**Your instructions:** Each line from the beginning of the data below through the line containing "### What does the change do?" should be repeated exactly, please.

**Collected data:**
———

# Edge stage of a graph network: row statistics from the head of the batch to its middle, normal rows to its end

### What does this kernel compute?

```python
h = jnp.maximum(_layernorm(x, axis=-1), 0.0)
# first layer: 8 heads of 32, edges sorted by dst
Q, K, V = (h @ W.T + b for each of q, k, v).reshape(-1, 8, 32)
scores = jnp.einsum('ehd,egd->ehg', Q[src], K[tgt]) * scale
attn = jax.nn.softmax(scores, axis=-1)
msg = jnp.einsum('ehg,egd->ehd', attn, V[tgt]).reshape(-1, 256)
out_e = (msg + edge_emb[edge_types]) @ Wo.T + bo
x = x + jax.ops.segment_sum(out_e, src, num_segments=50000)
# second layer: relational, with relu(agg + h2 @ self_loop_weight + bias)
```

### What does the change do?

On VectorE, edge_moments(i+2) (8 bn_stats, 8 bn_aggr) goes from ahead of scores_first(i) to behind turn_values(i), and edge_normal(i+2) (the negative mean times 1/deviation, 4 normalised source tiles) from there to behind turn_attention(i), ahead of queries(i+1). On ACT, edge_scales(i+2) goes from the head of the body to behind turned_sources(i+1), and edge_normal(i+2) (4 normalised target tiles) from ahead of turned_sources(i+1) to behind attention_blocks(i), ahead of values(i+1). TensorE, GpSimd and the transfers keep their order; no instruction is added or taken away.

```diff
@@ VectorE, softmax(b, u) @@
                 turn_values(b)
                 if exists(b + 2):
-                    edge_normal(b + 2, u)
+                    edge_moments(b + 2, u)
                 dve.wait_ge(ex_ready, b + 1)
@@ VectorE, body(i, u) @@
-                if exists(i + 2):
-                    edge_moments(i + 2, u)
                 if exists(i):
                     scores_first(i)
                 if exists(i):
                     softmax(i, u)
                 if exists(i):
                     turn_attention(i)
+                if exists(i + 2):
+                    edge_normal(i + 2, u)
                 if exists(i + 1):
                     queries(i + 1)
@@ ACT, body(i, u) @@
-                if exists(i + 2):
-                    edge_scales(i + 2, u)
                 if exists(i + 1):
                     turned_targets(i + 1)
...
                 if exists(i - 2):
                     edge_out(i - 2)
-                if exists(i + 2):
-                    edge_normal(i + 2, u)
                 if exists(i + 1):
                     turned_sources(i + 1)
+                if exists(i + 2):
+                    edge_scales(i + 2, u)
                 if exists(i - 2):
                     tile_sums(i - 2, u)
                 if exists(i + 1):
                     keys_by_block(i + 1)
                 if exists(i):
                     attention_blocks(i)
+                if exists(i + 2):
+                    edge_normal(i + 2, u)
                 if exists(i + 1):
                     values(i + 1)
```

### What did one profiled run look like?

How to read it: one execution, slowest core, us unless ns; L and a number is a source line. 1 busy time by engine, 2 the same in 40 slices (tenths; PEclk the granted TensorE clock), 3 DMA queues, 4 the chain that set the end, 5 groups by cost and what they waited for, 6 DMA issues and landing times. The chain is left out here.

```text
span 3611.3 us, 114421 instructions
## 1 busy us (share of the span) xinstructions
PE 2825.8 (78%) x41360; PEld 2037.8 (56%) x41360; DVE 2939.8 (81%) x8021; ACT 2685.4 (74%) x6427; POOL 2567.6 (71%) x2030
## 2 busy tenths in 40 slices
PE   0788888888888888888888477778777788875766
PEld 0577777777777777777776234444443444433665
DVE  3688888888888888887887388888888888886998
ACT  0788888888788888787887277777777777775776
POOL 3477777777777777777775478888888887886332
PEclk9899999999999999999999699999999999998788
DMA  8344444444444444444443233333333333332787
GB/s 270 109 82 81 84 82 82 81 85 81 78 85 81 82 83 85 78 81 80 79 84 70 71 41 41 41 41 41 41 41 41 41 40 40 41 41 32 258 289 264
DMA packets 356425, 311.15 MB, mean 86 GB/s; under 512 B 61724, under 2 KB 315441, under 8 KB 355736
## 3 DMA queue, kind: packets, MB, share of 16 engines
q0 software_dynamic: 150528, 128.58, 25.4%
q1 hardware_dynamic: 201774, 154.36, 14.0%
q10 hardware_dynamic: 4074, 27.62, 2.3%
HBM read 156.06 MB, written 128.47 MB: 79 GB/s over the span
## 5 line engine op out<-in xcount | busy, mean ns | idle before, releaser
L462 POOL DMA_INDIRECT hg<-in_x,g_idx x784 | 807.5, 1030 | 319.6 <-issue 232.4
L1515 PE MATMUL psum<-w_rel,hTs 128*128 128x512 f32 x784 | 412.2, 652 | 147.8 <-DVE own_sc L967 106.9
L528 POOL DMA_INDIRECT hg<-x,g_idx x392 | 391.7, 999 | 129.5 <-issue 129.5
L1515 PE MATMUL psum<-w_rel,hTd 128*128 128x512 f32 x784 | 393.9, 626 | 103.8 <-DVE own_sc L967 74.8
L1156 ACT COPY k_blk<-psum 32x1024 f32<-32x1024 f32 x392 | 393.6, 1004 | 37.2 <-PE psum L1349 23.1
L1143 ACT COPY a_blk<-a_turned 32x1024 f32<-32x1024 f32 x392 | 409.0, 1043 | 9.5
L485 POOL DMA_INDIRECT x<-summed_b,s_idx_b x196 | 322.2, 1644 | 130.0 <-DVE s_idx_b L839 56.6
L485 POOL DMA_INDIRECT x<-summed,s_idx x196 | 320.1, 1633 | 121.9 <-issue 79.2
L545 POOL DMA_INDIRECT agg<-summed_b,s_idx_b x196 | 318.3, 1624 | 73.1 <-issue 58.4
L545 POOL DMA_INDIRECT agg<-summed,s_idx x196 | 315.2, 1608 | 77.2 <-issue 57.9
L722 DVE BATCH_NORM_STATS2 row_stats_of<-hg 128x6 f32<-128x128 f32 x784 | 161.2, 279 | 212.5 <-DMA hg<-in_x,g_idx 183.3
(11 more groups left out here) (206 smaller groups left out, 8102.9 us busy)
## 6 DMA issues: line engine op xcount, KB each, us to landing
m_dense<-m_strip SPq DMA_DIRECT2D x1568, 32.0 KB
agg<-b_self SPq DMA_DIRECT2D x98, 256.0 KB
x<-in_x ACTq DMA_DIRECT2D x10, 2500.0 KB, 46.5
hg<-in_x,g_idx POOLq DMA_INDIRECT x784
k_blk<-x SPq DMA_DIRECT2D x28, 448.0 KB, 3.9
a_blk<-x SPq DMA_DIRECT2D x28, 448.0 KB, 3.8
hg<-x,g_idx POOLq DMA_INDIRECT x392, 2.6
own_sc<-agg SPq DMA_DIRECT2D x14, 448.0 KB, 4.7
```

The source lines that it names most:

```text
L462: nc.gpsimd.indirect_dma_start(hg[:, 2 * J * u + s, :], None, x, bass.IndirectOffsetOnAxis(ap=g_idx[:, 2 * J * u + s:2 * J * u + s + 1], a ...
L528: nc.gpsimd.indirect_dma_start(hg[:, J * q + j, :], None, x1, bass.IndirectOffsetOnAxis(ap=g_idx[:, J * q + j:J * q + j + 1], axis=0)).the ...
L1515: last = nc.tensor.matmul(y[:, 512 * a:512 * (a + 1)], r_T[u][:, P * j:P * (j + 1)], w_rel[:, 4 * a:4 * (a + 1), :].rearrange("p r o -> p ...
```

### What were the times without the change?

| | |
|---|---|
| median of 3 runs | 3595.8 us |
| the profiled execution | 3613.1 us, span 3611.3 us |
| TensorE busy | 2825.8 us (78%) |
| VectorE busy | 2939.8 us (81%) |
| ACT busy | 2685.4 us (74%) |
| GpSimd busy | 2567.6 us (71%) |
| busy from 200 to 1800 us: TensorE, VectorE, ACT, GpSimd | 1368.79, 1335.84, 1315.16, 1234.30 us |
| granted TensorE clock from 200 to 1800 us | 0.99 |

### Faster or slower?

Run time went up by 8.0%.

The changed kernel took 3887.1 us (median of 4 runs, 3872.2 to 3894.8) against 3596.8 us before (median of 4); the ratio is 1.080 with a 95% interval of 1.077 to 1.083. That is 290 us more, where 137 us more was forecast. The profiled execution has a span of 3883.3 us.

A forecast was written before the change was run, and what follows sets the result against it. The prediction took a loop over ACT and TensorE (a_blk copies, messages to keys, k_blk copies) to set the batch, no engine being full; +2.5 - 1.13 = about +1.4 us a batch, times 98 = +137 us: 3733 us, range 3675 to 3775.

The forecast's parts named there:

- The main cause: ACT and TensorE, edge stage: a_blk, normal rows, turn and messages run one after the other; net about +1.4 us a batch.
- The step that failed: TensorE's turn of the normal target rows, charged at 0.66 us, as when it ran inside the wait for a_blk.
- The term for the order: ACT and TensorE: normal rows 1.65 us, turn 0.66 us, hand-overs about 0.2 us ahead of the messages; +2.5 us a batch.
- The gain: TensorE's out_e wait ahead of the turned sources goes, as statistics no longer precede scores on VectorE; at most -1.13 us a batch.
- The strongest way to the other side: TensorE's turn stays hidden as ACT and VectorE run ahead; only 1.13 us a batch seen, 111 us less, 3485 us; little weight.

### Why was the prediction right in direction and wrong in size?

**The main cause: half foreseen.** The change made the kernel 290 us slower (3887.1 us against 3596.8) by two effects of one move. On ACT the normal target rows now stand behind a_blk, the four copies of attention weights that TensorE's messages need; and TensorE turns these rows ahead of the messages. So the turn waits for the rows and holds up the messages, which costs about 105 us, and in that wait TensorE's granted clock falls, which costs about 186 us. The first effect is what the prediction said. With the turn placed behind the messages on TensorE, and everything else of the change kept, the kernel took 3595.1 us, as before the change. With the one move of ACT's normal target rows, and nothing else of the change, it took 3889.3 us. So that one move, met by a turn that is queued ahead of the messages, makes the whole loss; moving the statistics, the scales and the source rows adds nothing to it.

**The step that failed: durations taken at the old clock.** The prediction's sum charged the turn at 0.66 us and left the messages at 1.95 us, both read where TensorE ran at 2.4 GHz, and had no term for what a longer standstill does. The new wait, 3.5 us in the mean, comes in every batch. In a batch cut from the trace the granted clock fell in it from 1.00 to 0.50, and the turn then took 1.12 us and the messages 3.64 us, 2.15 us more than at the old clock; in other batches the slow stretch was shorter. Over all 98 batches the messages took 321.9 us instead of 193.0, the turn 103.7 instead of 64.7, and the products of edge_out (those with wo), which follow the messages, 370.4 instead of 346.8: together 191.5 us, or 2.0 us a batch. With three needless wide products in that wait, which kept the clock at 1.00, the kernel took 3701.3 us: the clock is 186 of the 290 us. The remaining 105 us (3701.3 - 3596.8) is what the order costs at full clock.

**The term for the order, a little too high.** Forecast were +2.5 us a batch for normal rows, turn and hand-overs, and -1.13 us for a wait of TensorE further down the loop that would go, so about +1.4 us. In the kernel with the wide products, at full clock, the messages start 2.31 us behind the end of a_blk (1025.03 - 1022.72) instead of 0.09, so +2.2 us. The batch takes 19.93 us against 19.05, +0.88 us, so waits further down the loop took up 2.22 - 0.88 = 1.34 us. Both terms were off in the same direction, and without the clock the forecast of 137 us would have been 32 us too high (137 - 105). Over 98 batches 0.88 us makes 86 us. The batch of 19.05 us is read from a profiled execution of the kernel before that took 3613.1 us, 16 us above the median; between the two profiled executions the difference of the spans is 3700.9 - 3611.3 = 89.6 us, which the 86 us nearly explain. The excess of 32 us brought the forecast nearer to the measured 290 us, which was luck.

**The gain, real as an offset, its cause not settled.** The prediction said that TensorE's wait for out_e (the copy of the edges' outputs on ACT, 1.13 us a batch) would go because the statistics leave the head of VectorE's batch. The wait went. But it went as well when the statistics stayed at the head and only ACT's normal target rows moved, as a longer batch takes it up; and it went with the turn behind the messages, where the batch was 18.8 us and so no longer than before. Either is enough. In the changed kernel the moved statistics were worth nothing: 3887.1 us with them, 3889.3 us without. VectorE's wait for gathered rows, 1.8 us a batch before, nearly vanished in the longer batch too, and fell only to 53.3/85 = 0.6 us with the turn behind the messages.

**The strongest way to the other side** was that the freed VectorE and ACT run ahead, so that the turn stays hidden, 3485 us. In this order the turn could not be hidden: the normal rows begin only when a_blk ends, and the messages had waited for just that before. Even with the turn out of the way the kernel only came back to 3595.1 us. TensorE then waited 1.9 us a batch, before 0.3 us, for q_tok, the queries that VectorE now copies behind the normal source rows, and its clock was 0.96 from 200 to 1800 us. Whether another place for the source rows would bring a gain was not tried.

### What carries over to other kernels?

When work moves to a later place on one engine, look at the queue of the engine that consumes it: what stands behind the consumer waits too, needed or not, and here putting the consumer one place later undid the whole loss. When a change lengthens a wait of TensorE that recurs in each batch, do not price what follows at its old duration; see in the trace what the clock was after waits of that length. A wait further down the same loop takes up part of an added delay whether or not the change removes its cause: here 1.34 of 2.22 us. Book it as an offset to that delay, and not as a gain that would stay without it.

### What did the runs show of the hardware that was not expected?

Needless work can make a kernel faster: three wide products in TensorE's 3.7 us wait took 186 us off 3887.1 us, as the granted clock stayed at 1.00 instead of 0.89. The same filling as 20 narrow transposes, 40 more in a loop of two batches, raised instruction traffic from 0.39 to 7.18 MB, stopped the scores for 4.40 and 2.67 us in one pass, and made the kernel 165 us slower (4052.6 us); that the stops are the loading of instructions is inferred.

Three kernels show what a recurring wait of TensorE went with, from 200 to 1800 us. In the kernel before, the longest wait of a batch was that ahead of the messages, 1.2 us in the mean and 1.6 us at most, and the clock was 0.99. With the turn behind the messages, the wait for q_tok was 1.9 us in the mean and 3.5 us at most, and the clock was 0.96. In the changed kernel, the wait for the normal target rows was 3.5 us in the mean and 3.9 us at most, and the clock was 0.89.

———

**Answer below:**
# Edge stage of a graph network: row statistics from the head of the batch to its middle, normal rows to its end

### What does this kernel compute?

```python
h = jnp.maximum(_layernorm(x, axis=-1), 0.0)
# first layer: 8 heads of 32, edges sorted by dst
Q, K, V = (h @ W.T + b for each of q, k, v).reshape(-1, 8, 32)
scores = jnp.einsum('ehd,egd->ehg', Q[src], K[tgt]) * scale
attn = jax.nn.softmax(scores, axis=-1)
msg = jnp.einsum('ehg,egd->ehd', attn, V[tgt]).reshape(-1, 256)
out_e = (msg + edge_emb[edge_types]) @ Wo.T + bo
x = x + jax.ops.segment_sum(out_e, src, num_segments=50000)
# second layer: relational, with relu(agg + h2 @ self_loop_weight + bias)
```

### What does the change do?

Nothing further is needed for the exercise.